Today, just one example, and the simplest kind, to show you that using regular regression, with its assumptions of “normality”, can quickly lead to absurdities—absurdities which will pass unnoticed using classical methods.
This is a real example, using real data, an actual regression used operationally. The data could not be simpler: time to a certain event for one of five departments (here labeled A – E; the source of the data is confidential). Times to events, of course, must be greater than 0. The question is whether different departments have different times, but hoping that the two presented below would not.
This example is typical of one carried out everywhere, every day. I am not justifying the use of regression here—better models exist—but I am saying what would happen if it were used, as it was. As are similar models used routinely.
An examination of the boxplots of the times for each department would show roughly “normal” data. There is nothing untoward in the data (to the eye of the typical user). This is classical analysis of variance, a.k.a. ANOVA, which is equivalent to linear regression. Here’s the ANOVA table from the R glm() function:
We needn’t say much about this except that each p-value is pleasingly small, i.e. publishable, i.e. less than the magic number. Null hypotheses aplenty were rejected. The person writing up the results said that there were “statistically significant differences” between the departments. That there were differences we already knew: for one, the departments are different! For another, we could have just looked at the data we took and saw there were differences. We didn’t need a model for that.
Now look at this:
The first five plots are the posterior distributions of the parameters of the model. Each has a probability near 1 that the parameter is far from 0, i.e. high probability that the parameter “belongs” in the model. Thus, whether frequentist or Bayesian, one would say that, yes, clear differences in “mean” times could be seen between departments.
However, gaze at the bottom right picture. It shows two distributions (actually “densities”) for our uncertainty in future times for the departments B (solid line) and C (dashed line) given the old data and assuming the model we used is true.
Assuming a true model and old data, we can calculate the probability that future (not yet seen) values of time in department C will be greater than times in department D: this probability is 78%. If our uncertainty in the values of times for both departments were the same, the probability that times in department C would be greater than times in department D would be 50%. Thus, just like the classical analysis, the modern would indicate that knowledge of department is relevant to our knowledge of the uncertainty in times. So all is well.

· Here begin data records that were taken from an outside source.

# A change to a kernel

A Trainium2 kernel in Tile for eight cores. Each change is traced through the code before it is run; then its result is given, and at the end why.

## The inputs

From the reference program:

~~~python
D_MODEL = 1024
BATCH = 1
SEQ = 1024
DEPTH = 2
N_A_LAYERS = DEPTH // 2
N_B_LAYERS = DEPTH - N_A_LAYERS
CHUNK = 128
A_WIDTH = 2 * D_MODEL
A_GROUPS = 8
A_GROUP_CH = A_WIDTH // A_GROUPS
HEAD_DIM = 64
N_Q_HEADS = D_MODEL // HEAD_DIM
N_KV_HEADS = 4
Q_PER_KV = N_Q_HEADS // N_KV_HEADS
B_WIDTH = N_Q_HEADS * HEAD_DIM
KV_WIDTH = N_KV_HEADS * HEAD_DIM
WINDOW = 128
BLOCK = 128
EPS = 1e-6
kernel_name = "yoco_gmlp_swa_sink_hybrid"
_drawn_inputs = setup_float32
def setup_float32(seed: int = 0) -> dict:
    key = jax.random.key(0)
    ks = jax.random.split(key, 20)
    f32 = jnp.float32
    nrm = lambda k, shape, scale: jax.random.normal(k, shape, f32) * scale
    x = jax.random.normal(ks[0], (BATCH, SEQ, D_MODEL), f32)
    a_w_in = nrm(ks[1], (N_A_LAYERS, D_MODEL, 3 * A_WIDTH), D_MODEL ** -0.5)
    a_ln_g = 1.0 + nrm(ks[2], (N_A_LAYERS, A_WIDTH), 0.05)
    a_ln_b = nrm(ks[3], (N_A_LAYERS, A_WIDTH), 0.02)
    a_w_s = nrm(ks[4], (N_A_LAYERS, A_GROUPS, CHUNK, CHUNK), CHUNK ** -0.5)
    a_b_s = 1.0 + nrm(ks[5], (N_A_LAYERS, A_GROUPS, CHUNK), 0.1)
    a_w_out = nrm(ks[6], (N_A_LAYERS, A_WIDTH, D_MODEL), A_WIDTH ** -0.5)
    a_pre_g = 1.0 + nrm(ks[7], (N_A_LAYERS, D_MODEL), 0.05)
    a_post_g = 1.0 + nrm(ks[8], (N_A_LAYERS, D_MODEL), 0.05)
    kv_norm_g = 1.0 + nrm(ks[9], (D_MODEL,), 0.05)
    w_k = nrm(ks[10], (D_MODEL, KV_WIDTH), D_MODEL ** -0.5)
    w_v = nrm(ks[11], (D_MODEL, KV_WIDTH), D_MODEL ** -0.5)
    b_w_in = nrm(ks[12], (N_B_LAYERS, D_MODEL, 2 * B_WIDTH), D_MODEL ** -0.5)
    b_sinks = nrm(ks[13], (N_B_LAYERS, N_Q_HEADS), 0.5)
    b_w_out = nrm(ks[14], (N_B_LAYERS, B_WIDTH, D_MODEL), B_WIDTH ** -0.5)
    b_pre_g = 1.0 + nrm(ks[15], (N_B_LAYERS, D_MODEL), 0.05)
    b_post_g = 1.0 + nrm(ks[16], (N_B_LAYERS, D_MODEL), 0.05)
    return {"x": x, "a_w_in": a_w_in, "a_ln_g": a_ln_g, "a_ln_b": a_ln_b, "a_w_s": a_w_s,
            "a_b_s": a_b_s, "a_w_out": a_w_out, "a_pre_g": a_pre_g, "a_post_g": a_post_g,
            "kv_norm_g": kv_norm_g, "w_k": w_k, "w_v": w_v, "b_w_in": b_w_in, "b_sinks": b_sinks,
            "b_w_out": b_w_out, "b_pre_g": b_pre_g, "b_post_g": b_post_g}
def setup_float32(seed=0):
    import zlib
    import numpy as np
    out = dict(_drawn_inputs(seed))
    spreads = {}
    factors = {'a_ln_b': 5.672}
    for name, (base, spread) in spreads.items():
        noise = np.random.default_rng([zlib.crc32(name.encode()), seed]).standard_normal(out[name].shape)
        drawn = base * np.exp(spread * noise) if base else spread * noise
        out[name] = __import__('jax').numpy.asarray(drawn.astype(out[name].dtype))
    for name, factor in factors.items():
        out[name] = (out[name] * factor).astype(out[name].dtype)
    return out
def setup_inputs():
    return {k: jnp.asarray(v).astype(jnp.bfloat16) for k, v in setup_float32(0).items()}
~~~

Except take a closer look. Our uncertainty in future values of times in department B indicates there is about a 40% chance for times less than 0, i.e. values which are absurd. This is a huge error, but one commonly seen.
The fault lies in assuming the times were “normal.” They were not. No thing is. What we assumed was that our uncertainty in the times could be characterized (or quantified) by a normal distribution, the central parameter of which was allowed to vary between departments: that’s our model. A logical consequence of this assumption is that bottom-right picture.
Understand, what that picture shows is true assuming our premises, i.e our model, is true. We cannot learn from that picture that the model is absurd unless we look outside the model, as we did when we recalled that times less than 0 are impossible.
You might object, “Look, we wanted to say whether there were differences. We have both small p-values and high posterior probabilities. So what if the predictive distribution is ridiculous? I have what I wanted.”
But those p-values and posteriors are also conditional on the model’s truth. Since, upon accepting the premise that times less than 0 are impossible, we know the model is false and not even close to a good approximation, we have good evidence that those p-values and posteriors are also bad, i.e. misleading, i.e. false. You are too sure of your conclusions.
Besides, if all you wanted was to say there were differences, all you had to do was look: yes, the box plots of times between C and D were different. Accepting this, the probability they were different was 1, i.e. 100%, i.e. it is true there were differences. What better evidence could you want?
“But how could I know whether those differences arose by chance? That’s why I had to use regression. P-values and posteriors can tell me whether the differences I saw were real or were due to chance.”
Did you think the differences you saw were unreal? Something caused the differences we saw. What? “Chance” isn’t alive, Chance isn’t a mystical entity, small-c-chance isn’t a cause. But if we could identify the actual causes, then, once again, we would know with certainty not only there were differences but why those differences arose. It’s only because we don’t know the causes that we had to resort to characterizing our uncertainty using a probability model.
Since we did see differences, the only question is whether those differences will persist (if we continue observing data). And we can’t know that unless we characterize our uncertainty in the times. We did this using regression, where we allowed the central parameter of a normal distribution to vary based on department. But we saw that, even though assuming this model true, we believe there is a 78% chance differences would persist, we also had solid evidence that the model is false. What we should do is begin again and better characterize our uncertainty in the times, i.e. come up with a better model. And that is all we can say with sufficient certainty for now.
Incidentally, I did not have to ask what is the probability that times in C would be greater than B: I could have asked any question that was important to me. Anyway, everything I know about future values of C and B is shown in that picture.
This is only one example. I have not exhausted by far all the ways the classical ways lead to over-certainty and mistakes.